Namespaces for OCaml

Participants : Fabrice Le Fessant, Pierrick Couderc.

With the growth of the OCaml community and the ease of sharing code through OPAM, the new OCaml package manager, OCaml projects are using more and more external libraries. As a consequence, conflicts between module names of different libraries are now more likely for big projects, and the need for switching from the current flat namespace to a hierarchical namespace is now real.

We experimented with a prototype of OCaml where the namespaces used by a module are explicitely written in the OCaml module source header, to generate the environment in which the source is typed and compiled [39] . Namespaces are mapped on directories on the disk. This mechanism complements the recent addition of module aliases to OCaml, by providing extensibility at the namespace level, whereas it is absent at the module level, and solves also the problem of exact dependency analysis (the previous tool used for that purpose, ocamldep, provides only an approximation of the dependencies, computed on the syntax tree).

Memory profiling OCaml application

Participants : Fabrice Le Fessant, Çagdas Bozman [ENSTA ParisTech] , Grégoire Henry [OCamlPro] , Michel Mauny [ENSTA ParisTech] .

Most modern languages make use of automatic memory management to discharge the programmer from the burden of allocating and releasing the chunks of memory used by the software. As a consequence, when an application exhibits an unexpected usage of memory, programmers need new tools to understand what is happening and how to solve such an issue. In OCaml, the compact representation of values, with almost no runtime type information, makes the design of such tools more complex.

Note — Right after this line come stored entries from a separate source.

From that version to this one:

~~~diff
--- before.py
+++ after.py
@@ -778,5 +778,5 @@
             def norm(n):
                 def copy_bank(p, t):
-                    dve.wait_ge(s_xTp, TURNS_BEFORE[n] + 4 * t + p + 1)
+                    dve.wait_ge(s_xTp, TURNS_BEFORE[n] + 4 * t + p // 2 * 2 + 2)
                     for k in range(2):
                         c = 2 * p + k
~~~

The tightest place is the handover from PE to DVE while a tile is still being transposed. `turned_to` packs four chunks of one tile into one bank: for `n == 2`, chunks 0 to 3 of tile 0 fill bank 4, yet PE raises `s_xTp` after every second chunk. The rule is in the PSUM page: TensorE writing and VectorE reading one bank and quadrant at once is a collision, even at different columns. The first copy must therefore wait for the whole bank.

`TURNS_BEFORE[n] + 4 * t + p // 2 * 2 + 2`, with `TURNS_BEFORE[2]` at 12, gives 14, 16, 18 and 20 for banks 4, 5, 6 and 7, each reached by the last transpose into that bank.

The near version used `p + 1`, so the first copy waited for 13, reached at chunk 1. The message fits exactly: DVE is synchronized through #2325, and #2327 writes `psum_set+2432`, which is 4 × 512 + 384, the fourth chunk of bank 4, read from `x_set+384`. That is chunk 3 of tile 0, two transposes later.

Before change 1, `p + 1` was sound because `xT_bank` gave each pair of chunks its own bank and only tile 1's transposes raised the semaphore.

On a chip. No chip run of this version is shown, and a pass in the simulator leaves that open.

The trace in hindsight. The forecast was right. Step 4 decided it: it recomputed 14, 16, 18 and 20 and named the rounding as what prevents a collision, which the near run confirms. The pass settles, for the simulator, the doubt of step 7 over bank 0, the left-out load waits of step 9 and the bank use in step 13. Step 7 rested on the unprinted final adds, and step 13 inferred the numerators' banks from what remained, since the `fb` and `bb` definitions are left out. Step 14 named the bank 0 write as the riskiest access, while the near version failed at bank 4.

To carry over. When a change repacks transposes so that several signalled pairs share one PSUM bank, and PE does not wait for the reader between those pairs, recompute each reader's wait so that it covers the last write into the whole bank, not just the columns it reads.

We have experimented with three tools to profile the memory usage of real OCaml applications. The first tool saves snapshots of the heap after every garbage collection. Snapshots can then be analysed to display the evolution of memory usage, with detailed information on the types of values, where they were allocated and from where they are still reachable. A second tool updates counters at every garbage collection event, it complements the first tool by providing insight on the behavior of the minor heap, and the values that are promoted or not to the major heap. Finally, a third tool samples allocations and saves stacks of function calls at these samples.

These tools have been used on real applications (Alt-Ergo, an SMT solver, or Cumulus, an Ocsigen website), and allowed us to track down and fix memory problems with these applications, such as useless copies of data structures and memory leaks.

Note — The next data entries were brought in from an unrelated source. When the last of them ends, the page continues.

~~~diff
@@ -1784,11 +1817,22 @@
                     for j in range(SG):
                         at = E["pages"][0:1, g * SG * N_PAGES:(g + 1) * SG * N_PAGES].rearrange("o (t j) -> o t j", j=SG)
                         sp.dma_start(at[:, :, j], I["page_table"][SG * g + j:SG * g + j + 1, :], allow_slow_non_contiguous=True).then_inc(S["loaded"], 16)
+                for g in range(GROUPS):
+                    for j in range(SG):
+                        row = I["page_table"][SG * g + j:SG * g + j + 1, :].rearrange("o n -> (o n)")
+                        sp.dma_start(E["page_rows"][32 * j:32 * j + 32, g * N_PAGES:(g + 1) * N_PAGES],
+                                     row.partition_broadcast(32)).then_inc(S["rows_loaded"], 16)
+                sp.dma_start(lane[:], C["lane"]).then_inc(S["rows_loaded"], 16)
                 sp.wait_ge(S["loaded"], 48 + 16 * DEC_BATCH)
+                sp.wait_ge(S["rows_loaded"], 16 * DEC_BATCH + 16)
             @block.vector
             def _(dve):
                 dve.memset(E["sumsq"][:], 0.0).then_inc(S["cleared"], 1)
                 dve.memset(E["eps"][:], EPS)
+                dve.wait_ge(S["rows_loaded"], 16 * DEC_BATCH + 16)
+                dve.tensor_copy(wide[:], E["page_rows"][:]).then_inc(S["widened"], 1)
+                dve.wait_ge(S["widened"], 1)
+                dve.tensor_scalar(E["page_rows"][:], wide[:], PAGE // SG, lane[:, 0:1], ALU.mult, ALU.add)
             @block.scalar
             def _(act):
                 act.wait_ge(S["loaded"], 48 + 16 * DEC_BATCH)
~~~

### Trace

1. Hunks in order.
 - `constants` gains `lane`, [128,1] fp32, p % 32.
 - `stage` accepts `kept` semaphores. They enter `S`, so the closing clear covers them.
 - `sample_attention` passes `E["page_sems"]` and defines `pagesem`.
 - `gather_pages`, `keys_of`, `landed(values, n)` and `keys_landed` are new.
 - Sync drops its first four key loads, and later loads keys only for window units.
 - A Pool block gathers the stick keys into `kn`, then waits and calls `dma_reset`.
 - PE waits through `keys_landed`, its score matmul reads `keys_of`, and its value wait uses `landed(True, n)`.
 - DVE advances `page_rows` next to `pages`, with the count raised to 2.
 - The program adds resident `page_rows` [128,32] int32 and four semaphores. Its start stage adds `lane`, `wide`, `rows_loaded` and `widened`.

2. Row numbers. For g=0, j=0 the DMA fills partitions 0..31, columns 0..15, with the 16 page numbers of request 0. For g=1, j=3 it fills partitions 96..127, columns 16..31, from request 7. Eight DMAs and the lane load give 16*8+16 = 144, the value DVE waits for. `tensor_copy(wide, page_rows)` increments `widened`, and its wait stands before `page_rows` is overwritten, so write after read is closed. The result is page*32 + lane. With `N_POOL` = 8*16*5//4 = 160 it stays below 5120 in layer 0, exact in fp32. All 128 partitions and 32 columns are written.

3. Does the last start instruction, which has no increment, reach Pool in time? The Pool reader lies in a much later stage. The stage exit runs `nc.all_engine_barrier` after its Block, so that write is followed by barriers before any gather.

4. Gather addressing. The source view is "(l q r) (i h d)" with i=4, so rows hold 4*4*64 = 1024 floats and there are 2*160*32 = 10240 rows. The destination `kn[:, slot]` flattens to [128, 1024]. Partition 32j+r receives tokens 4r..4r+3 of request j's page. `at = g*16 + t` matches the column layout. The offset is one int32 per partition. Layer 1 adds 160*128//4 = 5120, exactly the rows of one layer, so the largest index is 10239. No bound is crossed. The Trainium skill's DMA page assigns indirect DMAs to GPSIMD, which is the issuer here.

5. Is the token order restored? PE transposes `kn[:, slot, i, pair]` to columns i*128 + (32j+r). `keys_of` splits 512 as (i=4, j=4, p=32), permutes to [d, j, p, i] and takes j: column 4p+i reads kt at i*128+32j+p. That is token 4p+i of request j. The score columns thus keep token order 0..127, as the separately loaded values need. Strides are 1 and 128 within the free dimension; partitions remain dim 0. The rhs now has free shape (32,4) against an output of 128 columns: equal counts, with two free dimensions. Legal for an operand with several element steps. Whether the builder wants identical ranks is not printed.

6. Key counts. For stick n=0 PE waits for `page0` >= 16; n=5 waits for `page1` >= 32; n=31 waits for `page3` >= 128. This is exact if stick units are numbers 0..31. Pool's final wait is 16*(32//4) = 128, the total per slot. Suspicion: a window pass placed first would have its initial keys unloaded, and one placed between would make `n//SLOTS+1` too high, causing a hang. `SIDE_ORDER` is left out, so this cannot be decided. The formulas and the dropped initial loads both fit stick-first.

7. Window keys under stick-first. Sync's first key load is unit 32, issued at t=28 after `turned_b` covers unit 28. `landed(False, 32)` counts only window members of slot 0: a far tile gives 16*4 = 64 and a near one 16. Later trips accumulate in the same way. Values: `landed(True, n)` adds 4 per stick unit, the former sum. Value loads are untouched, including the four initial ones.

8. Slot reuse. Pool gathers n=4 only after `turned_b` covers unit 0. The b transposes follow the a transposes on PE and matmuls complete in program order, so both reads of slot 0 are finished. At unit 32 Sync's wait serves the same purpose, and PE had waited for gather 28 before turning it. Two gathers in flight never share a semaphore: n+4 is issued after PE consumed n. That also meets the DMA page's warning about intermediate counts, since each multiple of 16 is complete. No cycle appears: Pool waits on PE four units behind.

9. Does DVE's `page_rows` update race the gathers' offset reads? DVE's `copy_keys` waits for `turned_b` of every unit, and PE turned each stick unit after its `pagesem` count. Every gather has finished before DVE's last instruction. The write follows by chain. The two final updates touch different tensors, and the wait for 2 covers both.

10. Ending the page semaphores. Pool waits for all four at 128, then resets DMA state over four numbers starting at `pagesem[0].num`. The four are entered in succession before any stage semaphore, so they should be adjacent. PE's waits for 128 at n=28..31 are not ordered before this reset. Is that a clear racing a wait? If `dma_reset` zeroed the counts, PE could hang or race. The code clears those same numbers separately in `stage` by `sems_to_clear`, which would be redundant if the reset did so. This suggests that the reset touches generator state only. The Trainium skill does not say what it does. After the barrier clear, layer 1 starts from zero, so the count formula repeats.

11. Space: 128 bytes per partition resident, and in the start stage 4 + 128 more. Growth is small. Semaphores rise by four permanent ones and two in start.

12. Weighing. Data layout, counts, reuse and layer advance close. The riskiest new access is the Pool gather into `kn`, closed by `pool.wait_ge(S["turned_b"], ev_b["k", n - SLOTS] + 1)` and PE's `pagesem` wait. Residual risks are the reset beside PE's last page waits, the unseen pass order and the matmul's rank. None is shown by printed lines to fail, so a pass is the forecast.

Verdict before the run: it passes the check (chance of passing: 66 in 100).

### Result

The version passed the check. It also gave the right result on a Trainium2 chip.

OPAM, the OCaml package manager

Participants : Fabrice Le Fessant, Roberto Di Cosmo [IRILL] , Louis Gesbert [OCamlPro] .

With the growth of the OCaml community, the need for sharing libraries between users has lead to the development of a new package manager, called OPAM. OPAM is based on Dose, a library developed by the Mancoosi team at IRILL, to provide a unified format, CUDF, to query external dependency solvers. The specific needs of OPAM have driven interesting research and improvements on the Dose library, that have consequently opened new opportunities for improvements in OPAM, for the benefit of both software.

We have for example experimented with the design of a specific language [37] to describe optimization criteria, when managing OPAM packages. Indeed, depending on the actions (installation, upgrade, removal), the user might want to reach very different configurations, requiring an expressive power that go far beyond what traditional package managers can express in their configuration options. For example, during installation, the user would probably see as little compilation as possible, whereas upgrading is supposed to move the configuration to the most up-to-date state, with as much compilation as needed.

We have also proposed a new paradigm: multi-switch constraints, to model switches used in OPAM to handle different versions of OCaml on the same computer [41] . We proposed this new paradigm as a way to solve multiple problems (cross-compilation, multi-switch packages, per-switch repositories and application-specific switches). However, we expect this new paradigm to challenge the scalability of the current CUDF solvers used by OPAM, and to require important changes and optimization in the Dose library.